## [PROBLEM]
Take from the material every line containing the string "full" and copy it.
◇ ◇ ◇
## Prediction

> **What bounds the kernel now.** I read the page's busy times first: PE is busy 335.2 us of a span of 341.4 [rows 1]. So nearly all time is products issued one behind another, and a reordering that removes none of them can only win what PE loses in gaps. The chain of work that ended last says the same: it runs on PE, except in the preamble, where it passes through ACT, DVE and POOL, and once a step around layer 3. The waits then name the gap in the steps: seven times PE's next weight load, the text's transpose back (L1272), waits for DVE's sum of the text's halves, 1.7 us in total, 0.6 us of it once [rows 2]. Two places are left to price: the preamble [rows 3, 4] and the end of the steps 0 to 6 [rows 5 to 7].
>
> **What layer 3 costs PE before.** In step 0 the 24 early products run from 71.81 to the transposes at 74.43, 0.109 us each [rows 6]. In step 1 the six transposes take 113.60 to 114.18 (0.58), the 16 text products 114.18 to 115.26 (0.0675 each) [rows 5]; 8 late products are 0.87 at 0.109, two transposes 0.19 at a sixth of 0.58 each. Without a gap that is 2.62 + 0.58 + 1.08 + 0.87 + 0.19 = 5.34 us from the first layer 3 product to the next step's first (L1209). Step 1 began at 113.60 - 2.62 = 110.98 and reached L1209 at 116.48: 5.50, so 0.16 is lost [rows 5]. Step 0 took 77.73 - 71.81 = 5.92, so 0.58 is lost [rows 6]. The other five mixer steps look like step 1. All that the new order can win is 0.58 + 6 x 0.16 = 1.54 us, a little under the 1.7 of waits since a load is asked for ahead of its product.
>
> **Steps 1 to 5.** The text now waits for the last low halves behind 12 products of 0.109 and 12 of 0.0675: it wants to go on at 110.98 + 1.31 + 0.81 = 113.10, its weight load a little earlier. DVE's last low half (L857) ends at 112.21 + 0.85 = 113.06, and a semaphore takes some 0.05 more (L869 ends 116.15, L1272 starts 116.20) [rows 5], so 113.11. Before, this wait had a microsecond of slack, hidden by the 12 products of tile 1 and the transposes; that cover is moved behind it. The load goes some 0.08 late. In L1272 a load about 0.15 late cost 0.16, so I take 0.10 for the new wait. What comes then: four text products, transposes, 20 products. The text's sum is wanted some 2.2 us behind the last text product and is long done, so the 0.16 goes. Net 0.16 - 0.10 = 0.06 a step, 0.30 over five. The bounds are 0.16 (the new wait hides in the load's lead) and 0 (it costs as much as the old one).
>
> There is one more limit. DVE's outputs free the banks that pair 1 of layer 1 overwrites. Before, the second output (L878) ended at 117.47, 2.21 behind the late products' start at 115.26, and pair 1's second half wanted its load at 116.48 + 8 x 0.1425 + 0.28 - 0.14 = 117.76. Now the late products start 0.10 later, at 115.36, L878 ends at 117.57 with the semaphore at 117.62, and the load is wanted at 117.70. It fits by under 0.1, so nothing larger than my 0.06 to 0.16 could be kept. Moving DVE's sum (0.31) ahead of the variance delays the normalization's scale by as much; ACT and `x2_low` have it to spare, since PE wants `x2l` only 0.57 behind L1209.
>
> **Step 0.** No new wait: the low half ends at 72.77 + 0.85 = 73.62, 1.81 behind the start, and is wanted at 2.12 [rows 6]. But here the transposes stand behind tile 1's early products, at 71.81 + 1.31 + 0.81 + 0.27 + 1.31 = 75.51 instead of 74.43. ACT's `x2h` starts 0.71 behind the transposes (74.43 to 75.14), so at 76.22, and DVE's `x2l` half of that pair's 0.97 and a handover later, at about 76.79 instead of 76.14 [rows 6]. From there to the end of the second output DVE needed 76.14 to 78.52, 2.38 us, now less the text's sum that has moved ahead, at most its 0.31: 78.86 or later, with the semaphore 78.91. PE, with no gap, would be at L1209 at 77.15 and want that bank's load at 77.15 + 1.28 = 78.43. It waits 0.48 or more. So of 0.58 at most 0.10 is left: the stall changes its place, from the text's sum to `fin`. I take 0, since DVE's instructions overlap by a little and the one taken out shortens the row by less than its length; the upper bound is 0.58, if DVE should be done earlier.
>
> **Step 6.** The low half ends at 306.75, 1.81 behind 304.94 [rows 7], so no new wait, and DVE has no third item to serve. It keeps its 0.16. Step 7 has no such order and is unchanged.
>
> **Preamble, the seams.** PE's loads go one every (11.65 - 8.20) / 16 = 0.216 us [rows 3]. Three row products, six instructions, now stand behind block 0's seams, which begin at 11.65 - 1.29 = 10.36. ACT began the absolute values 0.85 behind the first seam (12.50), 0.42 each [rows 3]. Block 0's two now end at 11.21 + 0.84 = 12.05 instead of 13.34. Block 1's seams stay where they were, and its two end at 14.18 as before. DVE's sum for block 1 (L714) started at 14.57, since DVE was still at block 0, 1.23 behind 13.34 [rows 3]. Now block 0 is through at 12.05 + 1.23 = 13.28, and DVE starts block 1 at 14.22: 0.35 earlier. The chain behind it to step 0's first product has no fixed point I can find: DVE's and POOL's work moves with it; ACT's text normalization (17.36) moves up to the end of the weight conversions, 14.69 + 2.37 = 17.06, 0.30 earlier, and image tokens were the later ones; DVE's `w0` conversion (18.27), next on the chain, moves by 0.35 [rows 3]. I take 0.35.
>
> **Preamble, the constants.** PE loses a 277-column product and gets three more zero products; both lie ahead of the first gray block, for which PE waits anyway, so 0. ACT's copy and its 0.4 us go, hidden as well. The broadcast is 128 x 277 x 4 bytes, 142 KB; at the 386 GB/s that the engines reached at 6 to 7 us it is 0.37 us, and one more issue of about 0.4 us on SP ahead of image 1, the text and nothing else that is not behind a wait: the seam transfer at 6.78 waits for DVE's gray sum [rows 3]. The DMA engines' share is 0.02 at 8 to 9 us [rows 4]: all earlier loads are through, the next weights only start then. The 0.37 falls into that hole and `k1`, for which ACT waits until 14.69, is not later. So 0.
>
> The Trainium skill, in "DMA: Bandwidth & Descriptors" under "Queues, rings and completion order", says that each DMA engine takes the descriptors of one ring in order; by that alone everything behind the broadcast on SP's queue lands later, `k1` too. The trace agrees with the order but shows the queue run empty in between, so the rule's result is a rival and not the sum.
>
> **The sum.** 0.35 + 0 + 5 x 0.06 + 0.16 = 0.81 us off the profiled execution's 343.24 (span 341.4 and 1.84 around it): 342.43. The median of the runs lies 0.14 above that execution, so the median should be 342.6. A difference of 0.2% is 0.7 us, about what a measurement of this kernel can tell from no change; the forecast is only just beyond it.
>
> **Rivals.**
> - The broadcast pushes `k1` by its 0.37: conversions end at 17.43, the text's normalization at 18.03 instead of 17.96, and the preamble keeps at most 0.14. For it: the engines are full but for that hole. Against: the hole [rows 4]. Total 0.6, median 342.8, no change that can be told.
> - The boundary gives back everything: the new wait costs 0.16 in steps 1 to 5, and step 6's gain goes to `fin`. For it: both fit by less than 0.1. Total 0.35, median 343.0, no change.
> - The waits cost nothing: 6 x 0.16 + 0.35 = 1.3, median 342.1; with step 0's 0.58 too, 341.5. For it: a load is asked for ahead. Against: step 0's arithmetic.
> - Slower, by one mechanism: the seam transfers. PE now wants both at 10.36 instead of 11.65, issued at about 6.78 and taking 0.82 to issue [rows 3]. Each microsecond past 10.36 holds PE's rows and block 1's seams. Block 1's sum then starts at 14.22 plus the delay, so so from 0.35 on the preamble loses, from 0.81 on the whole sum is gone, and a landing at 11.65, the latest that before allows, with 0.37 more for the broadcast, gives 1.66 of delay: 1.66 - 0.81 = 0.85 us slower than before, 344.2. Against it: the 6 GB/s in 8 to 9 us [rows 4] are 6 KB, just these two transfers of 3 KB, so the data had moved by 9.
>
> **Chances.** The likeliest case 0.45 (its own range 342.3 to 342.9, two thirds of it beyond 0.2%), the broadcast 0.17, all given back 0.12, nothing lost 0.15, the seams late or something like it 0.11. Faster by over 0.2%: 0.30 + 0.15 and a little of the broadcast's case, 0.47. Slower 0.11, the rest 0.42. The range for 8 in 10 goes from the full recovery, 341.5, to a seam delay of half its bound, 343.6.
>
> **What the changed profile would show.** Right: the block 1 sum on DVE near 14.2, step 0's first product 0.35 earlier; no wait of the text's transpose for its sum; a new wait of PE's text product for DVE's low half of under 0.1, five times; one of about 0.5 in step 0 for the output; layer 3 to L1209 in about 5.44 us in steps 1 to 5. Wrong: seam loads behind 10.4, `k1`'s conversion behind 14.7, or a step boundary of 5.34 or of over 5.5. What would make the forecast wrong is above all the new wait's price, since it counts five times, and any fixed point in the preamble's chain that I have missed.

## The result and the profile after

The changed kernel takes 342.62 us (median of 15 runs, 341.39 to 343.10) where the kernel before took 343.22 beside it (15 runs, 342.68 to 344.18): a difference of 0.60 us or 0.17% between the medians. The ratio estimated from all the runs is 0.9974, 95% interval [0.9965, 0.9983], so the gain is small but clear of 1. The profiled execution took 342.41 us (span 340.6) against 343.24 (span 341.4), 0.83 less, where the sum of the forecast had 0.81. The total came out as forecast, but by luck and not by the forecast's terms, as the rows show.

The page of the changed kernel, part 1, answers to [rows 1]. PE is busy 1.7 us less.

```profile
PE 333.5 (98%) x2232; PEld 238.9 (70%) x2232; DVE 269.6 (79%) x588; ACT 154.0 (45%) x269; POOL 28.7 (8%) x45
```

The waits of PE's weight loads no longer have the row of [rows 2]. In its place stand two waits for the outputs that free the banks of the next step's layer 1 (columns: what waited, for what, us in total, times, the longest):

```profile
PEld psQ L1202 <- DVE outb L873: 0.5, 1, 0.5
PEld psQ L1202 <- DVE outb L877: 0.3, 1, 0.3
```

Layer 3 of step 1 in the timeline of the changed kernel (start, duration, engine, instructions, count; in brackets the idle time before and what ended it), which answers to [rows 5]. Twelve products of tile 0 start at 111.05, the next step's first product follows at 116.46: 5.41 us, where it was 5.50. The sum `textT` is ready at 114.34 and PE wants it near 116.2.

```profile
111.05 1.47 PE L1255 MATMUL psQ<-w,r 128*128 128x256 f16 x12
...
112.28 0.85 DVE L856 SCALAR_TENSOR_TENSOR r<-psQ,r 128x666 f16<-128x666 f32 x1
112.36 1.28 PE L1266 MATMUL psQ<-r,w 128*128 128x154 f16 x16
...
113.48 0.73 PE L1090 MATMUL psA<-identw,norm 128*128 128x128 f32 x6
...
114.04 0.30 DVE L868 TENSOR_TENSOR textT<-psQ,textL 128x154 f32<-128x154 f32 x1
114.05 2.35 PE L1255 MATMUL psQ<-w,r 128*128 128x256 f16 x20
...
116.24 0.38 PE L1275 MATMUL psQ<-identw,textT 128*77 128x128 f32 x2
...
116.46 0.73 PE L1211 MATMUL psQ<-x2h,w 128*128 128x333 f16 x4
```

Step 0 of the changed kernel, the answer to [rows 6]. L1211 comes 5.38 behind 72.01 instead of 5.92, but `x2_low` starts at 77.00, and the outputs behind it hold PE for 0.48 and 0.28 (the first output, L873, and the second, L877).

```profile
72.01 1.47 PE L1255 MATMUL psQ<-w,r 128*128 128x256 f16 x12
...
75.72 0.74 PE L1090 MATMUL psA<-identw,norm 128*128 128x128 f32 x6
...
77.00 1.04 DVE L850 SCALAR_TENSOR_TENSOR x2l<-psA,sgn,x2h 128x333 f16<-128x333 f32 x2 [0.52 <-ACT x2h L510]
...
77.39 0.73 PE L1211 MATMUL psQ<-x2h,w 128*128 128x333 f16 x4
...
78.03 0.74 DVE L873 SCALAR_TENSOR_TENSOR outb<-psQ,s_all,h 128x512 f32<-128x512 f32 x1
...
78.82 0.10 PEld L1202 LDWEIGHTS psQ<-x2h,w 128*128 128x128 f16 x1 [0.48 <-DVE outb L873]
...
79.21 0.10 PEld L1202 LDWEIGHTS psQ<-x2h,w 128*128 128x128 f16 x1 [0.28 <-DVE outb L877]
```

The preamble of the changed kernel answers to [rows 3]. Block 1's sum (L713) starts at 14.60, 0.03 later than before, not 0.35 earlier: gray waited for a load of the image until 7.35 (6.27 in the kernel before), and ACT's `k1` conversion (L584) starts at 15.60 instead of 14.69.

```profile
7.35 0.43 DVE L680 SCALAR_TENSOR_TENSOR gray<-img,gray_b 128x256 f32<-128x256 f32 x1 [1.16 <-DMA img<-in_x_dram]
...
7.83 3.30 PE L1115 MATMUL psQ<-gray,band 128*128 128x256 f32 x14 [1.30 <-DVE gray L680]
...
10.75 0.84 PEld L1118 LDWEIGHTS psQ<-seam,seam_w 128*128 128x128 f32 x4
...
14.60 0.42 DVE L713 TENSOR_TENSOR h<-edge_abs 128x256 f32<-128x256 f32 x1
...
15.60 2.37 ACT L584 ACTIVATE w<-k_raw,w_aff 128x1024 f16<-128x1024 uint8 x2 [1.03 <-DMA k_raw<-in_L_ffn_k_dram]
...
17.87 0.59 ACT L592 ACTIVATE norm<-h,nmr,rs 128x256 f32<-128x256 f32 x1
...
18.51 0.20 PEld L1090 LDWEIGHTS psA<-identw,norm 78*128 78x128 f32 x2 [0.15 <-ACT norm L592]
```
◇ ◇ ◇
## [SOLUTION TO THE PROBLEM]
> - The broadcast pushes `k1` by its 0.37: conversions end at 17.43, the text's normalization at 18.03 instead of 17.96, and the preamble keeps at most 0.14. For it: the engines are full but for that hole. Against: the hole [rows 4]. Total 0.6, median 342.8, no change that can be told.
> **Chances.** The likeliest case 0.45 (its own range 342.3 to 342.9, two thirds of it beyond 0.2%), the broadcast 0.17, all given back 0.12, nothing lost 0.15, the seams late or something like it 0.11. Faster by over 0.2%: 0.30 + 0.15 and a little of the broadcast's case, 0.47. Slower 0.11, the rest 0.42. The range for 8 in 10 goes from the full recovery, 341.5, to a seam delay of half its bound, 343.6.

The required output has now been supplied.